A propósito do Dia Internacional da Vida Selvagem, a EDIA recorda a história de um projeto que nasceu de uma necessidade de obra e acabou por se afirmar como exemplo de conservação. “Mais do que uma medida de mitigação, este projeto tornou-se um exemplo de como grandes infraestruturas podem integrar soluções eficazes de conservação da natureza”, sublinha a empresa em publicação nas redes sociais, ao evocar o percurso do Abrigo de Alqueva.
Segundo a entidade, tudo começou no início da construção da barragem, quando os técnicos identificaram uma comunidade de morcegos que ocupava uma gruta na zona de intervenção. Naquele abrigo natural viviam cinco espécies: o morcego-de-ferradura-mourisco (Rhinolophus mehelyi), o morcego-de-ferradura-grande (Rhinolophus ferrumequinum), o morcego-de-ferradura-pequeno (Rhinolophus hipposideros), o morcego-rato-grande (Myotis myotis) e o morcego-de-peluche (Miniopterus schreibersii). A presença desta colónia obrigou a repensar a obra e levou à decisão de criar uma estrutura alternativa que permitisse salvaguardar as populações existentes.
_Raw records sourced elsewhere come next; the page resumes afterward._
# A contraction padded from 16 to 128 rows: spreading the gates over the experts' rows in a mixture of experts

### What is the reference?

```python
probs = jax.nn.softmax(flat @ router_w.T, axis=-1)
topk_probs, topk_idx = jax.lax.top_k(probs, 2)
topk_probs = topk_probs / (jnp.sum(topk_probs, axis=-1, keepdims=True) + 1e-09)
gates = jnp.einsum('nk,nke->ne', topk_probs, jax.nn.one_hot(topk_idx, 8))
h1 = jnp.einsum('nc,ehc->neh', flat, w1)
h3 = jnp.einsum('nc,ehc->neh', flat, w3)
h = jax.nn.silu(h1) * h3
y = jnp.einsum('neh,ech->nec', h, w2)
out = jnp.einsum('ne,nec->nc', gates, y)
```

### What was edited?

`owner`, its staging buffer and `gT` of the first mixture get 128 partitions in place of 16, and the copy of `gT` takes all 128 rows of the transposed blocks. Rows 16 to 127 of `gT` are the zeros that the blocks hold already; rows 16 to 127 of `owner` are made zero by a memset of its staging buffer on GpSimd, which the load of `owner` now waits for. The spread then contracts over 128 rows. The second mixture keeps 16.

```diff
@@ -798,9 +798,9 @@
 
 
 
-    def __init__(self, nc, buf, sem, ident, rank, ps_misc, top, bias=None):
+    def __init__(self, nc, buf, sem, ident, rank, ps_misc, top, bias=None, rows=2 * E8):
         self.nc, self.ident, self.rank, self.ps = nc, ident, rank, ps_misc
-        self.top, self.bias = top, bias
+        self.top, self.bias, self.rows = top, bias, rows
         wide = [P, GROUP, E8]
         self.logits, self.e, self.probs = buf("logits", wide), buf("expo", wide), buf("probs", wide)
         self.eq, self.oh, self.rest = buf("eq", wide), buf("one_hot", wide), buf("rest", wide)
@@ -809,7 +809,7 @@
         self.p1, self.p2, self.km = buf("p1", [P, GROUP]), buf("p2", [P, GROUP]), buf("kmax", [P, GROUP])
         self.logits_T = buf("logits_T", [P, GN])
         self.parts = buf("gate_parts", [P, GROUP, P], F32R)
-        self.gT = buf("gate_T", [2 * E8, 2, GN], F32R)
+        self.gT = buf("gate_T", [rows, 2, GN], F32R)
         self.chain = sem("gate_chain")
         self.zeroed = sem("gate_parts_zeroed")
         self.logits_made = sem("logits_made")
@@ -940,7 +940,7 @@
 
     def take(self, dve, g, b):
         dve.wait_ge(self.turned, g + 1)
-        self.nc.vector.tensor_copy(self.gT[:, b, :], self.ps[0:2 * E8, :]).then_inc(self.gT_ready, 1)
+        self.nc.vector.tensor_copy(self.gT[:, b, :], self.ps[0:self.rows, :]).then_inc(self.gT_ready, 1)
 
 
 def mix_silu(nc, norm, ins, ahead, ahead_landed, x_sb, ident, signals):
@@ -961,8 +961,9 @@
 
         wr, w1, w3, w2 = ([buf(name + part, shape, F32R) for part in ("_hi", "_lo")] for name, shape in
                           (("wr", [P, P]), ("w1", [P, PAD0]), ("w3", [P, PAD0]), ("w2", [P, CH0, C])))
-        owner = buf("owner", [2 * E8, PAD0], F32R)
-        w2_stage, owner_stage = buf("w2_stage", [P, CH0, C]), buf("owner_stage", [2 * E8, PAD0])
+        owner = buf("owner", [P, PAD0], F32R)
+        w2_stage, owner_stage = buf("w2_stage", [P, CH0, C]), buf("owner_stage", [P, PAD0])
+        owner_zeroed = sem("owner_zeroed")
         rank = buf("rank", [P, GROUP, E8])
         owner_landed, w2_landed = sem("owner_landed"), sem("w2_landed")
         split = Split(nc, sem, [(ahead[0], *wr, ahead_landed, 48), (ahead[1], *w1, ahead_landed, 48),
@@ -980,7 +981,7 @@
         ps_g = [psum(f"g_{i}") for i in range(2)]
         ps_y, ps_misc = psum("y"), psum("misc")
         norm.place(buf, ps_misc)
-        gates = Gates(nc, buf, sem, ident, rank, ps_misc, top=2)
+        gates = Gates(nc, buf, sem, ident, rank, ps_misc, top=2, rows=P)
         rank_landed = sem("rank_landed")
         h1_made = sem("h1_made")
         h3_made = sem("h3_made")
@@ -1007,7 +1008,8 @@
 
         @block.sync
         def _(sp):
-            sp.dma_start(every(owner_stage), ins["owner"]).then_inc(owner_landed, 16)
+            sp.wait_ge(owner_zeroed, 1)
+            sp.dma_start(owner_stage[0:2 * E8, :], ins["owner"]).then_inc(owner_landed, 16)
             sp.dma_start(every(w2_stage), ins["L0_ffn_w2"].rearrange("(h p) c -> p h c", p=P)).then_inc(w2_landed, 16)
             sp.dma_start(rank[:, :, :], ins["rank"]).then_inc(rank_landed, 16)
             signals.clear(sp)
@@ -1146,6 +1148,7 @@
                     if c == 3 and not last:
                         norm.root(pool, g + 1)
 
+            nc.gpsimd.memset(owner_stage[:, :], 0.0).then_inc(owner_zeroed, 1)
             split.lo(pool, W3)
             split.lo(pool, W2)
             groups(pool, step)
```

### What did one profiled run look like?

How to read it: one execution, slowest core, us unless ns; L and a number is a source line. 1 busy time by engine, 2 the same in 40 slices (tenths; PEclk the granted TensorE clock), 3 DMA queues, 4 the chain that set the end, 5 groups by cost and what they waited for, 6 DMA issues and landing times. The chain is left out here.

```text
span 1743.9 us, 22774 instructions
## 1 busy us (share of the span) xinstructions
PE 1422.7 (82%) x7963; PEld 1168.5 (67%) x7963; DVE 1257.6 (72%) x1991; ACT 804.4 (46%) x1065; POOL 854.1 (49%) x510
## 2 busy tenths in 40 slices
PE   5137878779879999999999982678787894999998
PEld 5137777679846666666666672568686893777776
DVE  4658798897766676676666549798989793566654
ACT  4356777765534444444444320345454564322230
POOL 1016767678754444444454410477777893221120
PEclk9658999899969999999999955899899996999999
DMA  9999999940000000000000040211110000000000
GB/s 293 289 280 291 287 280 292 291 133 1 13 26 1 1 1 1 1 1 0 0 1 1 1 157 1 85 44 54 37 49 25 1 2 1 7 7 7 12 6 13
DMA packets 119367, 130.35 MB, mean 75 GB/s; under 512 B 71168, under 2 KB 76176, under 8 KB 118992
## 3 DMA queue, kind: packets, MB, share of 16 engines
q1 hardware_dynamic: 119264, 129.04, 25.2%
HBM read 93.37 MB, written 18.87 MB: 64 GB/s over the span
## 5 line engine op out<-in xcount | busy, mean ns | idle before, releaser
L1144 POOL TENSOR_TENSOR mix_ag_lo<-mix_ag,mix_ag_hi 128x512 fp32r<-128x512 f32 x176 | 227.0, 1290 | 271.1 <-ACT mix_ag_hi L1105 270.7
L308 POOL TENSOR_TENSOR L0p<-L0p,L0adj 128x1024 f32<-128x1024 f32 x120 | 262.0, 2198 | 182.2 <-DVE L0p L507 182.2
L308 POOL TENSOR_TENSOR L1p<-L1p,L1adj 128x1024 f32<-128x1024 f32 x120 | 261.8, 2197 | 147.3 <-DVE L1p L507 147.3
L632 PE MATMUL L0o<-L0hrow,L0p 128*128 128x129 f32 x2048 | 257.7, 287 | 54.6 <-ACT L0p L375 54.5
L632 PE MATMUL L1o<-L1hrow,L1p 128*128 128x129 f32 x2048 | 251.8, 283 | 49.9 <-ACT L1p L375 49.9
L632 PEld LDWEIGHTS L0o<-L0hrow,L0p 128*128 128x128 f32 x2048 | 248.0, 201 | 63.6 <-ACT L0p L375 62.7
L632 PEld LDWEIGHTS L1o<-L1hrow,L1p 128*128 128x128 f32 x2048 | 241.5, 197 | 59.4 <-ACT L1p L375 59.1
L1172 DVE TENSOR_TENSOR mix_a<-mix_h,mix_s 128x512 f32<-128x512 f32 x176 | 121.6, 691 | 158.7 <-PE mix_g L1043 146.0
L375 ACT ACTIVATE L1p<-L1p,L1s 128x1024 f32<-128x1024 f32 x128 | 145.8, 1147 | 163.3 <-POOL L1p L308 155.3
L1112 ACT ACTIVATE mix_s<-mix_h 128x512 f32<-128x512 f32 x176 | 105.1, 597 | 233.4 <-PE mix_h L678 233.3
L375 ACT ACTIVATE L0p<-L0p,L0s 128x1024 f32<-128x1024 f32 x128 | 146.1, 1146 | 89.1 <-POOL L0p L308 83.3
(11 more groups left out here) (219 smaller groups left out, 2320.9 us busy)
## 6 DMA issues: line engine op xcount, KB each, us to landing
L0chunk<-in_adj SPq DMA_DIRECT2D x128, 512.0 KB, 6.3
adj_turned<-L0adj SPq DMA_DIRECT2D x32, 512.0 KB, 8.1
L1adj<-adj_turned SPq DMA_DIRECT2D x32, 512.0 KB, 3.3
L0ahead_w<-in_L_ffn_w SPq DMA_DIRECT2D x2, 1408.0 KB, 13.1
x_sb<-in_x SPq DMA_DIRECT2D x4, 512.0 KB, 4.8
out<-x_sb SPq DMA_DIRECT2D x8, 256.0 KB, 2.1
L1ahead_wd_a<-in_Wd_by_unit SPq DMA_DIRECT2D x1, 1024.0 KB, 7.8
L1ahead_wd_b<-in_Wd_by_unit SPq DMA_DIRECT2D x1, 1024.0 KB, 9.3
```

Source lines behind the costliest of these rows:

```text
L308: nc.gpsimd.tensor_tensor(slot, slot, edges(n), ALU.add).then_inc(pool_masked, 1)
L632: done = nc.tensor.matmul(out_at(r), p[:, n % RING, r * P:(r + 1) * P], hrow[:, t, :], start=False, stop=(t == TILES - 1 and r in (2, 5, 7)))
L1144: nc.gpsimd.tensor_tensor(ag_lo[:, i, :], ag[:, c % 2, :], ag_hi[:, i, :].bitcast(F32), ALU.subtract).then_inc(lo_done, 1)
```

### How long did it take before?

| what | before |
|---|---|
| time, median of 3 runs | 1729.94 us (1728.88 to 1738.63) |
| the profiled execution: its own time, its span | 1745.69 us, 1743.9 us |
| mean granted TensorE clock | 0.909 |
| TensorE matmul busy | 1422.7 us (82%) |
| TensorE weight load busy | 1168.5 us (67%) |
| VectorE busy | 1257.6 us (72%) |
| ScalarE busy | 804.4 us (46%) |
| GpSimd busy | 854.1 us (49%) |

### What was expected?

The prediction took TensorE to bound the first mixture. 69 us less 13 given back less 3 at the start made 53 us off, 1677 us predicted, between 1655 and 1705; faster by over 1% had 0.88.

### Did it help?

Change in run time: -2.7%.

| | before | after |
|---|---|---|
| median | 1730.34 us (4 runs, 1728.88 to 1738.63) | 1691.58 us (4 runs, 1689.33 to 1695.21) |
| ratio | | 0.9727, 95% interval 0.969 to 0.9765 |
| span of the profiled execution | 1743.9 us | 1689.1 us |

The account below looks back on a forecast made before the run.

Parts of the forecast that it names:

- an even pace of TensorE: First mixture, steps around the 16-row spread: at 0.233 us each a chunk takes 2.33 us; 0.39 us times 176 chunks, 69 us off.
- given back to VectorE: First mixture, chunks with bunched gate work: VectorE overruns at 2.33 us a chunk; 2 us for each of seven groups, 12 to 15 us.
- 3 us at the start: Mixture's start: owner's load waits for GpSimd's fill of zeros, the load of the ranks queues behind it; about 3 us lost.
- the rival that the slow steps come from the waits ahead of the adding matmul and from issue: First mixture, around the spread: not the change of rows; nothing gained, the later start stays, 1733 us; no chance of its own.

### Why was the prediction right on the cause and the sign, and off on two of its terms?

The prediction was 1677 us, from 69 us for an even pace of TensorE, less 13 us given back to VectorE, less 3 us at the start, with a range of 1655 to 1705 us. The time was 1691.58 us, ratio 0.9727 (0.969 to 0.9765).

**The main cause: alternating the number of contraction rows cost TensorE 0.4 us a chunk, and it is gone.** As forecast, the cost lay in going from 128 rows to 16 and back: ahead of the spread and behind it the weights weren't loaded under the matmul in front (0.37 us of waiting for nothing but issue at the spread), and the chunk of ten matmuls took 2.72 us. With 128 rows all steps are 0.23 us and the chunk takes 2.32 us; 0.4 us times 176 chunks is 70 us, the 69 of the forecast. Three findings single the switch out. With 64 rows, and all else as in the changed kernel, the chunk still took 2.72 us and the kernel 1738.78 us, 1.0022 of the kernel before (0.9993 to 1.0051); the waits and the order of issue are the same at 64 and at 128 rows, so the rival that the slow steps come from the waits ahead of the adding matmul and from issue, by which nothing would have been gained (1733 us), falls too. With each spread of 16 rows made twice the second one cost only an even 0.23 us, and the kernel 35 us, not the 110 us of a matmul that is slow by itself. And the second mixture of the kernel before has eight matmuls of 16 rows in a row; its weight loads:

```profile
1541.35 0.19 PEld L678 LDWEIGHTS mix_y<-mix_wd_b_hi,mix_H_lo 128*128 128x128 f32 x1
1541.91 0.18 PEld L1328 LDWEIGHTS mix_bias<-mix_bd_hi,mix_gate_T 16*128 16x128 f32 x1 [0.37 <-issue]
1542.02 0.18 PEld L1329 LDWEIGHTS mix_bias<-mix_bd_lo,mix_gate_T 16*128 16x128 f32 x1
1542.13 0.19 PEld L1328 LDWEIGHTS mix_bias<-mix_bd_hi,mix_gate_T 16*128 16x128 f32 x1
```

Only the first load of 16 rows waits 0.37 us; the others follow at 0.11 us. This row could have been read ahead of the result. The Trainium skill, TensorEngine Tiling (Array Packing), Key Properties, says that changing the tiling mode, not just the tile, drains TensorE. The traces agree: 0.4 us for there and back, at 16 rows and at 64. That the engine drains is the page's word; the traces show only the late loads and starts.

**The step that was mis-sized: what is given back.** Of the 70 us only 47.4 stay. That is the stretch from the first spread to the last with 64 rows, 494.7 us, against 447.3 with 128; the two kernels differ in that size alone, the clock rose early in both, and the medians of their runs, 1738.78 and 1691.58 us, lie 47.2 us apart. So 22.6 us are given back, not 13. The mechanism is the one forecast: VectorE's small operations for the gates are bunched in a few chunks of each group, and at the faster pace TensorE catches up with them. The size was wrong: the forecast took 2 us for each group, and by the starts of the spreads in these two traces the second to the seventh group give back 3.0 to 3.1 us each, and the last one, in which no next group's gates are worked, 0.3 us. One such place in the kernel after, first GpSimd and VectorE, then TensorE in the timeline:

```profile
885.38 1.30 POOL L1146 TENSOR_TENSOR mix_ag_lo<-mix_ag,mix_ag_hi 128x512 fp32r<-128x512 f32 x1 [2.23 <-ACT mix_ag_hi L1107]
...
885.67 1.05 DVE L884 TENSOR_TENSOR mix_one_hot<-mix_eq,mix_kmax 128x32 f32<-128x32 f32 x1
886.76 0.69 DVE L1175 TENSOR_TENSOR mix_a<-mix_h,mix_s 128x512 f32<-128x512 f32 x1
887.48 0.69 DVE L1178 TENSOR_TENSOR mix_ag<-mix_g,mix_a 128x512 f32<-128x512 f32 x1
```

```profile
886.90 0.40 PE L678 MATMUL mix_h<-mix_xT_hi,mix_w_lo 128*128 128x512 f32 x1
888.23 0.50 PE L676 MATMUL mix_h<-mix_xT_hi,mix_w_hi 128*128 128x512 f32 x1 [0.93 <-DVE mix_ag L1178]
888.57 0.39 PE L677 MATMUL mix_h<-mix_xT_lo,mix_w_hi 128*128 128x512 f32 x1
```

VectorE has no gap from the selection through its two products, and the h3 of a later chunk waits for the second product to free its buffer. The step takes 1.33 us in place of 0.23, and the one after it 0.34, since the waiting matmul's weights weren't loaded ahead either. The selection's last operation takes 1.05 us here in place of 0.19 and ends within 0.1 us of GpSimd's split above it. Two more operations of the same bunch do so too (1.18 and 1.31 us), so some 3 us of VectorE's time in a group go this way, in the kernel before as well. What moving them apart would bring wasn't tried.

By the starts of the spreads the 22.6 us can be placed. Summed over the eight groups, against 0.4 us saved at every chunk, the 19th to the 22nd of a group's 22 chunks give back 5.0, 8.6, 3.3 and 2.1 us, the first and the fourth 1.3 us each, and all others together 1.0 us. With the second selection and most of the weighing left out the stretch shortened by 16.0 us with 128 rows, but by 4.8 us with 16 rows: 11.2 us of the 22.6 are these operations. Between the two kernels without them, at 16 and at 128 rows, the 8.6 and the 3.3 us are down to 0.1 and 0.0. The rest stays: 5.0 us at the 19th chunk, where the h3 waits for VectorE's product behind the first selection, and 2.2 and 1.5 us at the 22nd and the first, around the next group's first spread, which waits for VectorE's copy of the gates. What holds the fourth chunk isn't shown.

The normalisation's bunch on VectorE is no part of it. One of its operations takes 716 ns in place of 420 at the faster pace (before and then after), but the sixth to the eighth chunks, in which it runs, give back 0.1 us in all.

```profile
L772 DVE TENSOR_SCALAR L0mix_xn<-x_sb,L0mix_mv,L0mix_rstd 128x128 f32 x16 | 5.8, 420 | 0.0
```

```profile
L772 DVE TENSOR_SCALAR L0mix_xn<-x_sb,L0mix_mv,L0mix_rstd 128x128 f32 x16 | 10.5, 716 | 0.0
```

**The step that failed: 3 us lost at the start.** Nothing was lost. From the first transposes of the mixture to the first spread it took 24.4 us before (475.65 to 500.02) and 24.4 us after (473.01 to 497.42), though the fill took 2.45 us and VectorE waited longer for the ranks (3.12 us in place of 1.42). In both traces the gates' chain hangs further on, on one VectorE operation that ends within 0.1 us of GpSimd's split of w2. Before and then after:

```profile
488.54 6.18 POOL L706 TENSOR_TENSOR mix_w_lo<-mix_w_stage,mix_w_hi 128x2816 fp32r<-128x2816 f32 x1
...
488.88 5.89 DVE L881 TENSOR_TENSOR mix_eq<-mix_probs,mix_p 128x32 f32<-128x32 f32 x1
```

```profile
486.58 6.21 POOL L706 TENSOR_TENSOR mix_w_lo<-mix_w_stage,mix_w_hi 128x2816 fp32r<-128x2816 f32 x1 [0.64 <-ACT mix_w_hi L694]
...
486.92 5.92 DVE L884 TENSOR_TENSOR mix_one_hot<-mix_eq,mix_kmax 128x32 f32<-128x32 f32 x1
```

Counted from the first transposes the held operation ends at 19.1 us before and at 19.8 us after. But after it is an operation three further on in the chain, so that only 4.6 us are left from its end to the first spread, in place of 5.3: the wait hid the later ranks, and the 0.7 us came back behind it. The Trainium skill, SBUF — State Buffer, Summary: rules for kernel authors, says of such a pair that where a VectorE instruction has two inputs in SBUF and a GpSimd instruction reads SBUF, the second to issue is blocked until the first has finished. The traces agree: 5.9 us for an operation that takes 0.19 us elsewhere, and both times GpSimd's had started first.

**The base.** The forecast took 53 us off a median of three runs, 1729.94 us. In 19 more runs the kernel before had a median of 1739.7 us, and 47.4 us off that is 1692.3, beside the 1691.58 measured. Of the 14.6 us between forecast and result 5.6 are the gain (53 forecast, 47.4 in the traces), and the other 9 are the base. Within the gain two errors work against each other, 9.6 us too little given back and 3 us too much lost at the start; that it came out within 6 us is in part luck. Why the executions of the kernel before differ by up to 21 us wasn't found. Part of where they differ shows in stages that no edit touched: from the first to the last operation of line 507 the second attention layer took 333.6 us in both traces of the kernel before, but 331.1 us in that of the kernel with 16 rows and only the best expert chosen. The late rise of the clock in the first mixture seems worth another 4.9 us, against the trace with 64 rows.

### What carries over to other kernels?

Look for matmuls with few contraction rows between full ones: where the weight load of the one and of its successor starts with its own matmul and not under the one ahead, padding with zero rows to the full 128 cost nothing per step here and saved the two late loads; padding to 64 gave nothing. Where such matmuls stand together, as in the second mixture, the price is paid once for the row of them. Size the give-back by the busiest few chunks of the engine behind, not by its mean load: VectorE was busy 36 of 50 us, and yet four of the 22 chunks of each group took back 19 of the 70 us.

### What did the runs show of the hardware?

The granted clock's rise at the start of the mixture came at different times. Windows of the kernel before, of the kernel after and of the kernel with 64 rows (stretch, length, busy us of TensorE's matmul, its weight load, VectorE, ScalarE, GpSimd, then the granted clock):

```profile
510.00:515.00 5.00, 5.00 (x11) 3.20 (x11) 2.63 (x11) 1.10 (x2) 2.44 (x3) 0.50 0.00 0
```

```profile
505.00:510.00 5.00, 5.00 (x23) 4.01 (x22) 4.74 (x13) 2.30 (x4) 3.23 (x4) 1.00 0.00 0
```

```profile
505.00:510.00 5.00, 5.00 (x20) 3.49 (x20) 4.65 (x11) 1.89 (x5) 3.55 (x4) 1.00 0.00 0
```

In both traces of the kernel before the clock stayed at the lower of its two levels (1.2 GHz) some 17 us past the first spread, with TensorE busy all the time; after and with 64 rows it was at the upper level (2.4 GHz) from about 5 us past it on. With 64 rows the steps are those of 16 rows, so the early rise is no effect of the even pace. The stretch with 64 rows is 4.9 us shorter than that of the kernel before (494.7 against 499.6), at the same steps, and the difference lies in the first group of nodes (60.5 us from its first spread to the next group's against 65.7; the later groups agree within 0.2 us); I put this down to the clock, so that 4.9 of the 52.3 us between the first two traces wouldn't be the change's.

Perante esse cenário, a EDIA construiu uma galeria artificial para onde foram transferidos 42 indivíduos, replicando, tanto quanto possível, as condições da antiga gruta. A evolução foi rápida: “Cerca de um ano depois, o número já ascendia a várias centenas. Hoje, o abrigo acolhe, em média, cerca de 5.000 morcegos por ano”, regista a entidade. Este crescimento expressivo é apontado como prova de que a substituição de abrigos naturais pode resultar, quando acompanhada de planeamento e monitorização.
Na mesma publicação, a empresa frisa que “a substituição de abrigos naturais por estruturas artificiais pode ser viável, desde que sejam asseguradas condições adequadas: proximidade ao local original, estabilidade de temperatura e humidade, áreas de alimentação próximas e proteção contra a perturbação humana”. O Abrigo de Alqueva é hoje classificado como Abrigo de Importância Nacional e foi o primeiro abrigo artificial em Portugal a obter este estatuto, além de um dos primeiros na Europa a registar nascimentos em contexto artificial, o que reforça a relevância científica do projeto.
As espécies presentes apresentam diferentes estatutos de conservação, incluindo o morcego-de-ferradura-mourisco, classificado como “Em Perigo”, o que aumenta a responsabilidade de manter este refúgio em condições ótimas. “Os morcegos, além do seu valor ecológico, desempenham um papel fundamental no controlo de insetos, contribuindo para o equilíbrio dos ecossistemas e para uma agricultura mais sustentável”, destaca ainda a EDIA, sublinhando a ligação entre conservação da natureza e a dinâmica agrícola em torno de Alqueva.